CCNA Study Guide Chapter 5 Summary

Chapter 5 began with a look at IP addressing basics. This included an overview of the binary-decimal conversion process. It continued with an introduction to classful IP addressing, where we outlined how the five classes of addresses are identified, and the number of hosts that each address range supports. The number of available Class A, B, and C networks were also calculated.

An overview of IP addressing rules outlined the eight key rules with respect to host addressing, such as the rule that mandates that the host portion of an address cannot be set to all binary 0s or all binary 1s. The concept and purpose of a subnet mask was introduced, including its relationship to IP addresses in defining the split between the network and host portion of an address. Default subnet mask values and when they are used were also examined.

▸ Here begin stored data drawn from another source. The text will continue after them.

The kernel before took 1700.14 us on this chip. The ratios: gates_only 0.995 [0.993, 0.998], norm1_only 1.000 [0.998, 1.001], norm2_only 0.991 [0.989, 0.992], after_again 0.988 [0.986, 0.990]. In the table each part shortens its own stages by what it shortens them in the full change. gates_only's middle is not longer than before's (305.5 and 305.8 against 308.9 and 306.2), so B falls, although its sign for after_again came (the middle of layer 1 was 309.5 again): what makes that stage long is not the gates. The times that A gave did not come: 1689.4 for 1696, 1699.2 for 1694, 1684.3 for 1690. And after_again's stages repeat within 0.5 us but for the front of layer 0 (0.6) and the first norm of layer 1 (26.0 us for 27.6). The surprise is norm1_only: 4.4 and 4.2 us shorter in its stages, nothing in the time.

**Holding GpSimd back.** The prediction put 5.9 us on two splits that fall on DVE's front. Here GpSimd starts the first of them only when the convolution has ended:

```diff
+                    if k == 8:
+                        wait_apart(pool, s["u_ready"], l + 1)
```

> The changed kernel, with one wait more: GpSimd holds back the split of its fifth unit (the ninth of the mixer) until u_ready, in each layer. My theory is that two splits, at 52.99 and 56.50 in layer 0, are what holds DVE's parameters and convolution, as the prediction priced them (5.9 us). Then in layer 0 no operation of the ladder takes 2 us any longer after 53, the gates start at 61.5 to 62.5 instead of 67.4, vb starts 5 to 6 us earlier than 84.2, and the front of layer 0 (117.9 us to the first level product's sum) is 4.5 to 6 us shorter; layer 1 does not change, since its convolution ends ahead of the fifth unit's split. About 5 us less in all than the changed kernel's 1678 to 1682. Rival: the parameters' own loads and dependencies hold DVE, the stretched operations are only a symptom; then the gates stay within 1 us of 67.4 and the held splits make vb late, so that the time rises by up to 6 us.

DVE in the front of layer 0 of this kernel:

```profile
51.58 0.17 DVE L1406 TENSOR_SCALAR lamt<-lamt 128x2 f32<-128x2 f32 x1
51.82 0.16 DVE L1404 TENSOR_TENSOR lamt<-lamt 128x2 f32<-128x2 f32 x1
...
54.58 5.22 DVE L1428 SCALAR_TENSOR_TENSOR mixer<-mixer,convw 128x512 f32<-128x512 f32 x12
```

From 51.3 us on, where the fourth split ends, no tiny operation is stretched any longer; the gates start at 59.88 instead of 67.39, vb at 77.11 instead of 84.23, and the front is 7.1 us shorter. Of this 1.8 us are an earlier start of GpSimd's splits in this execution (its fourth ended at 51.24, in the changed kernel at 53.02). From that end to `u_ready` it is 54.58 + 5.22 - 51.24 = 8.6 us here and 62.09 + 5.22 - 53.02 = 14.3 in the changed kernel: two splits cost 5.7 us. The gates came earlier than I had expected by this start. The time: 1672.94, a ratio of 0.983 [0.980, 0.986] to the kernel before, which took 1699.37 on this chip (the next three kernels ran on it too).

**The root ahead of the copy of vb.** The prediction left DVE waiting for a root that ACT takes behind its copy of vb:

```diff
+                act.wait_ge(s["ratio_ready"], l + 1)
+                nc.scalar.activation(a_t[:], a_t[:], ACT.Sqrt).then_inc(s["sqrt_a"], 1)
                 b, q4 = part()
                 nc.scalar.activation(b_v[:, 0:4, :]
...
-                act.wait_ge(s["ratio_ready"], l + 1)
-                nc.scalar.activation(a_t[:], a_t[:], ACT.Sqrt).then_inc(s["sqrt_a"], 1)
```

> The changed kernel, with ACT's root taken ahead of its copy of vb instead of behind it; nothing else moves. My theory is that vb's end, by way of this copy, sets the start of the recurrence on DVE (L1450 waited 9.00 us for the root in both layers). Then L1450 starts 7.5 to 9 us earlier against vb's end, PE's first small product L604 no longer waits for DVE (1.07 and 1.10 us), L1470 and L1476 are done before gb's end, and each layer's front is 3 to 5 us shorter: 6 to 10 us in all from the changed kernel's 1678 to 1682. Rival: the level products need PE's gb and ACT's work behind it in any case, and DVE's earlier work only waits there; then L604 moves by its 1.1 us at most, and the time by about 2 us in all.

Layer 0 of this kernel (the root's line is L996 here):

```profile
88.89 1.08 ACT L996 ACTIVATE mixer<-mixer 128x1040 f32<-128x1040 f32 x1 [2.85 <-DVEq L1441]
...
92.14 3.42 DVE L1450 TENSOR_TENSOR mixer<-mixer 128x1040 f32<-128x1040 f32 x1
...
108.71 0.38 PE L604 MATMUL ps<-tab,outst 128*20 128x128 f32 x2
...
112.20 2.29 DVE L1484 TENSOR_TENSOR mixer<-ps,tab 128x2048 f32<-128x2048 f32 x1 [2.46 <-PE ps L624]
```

A look at private IP addressing provided insight into the flexibility that using these addresses provides to organizations, as well as their purpose in helping to avoid the exhaustion of the current IPv4 address space. The special subnet masks associated with the three private ranges were also examined, along with the ranges of addresses that each supports.
An overview of subnetting provided insight into reasons for deciding to subnet a network. It continued by determining the subnet and host per subnet requirements that should be determined when characterizing a network. The process for determining custom subnet masks was covered in detail, including an overview of how bits are stolen from the host portion of the mask in order to allow subnets to be defined within the address space. Calculating the number of subnets and hosts per subnet available based on a given mask value was also looked at.

Next we looked at defining the ranges of addresses that were valid on a given subnet, including the process for determining the beginning and the end of a given range. This included an overview of ranges associated with Class A, B, and C addresses in custom subnetting situations. A subnetting challenge question was used to show how even questions that appear difficult are easy to solve if the rules outlined are followed.
The subnetting shortcut provided an overview of a quick and easy method of determining both custom subnet masks and their associated address ranges. It can be used as a simple reference for exam purposes.

The process of determining whether hosts are local or remote to one another was looked at next. We learned that the ANDing process provides a way to not only determine whether hosts are local or remote, but also to find the network ID associated with a given IP address.
A look at classless addressing provided insight into how addresses are now more commonly looked at in this manner rather than by class. An overview of CIDR provided insight to supernetting, address aggregation, and slash notation.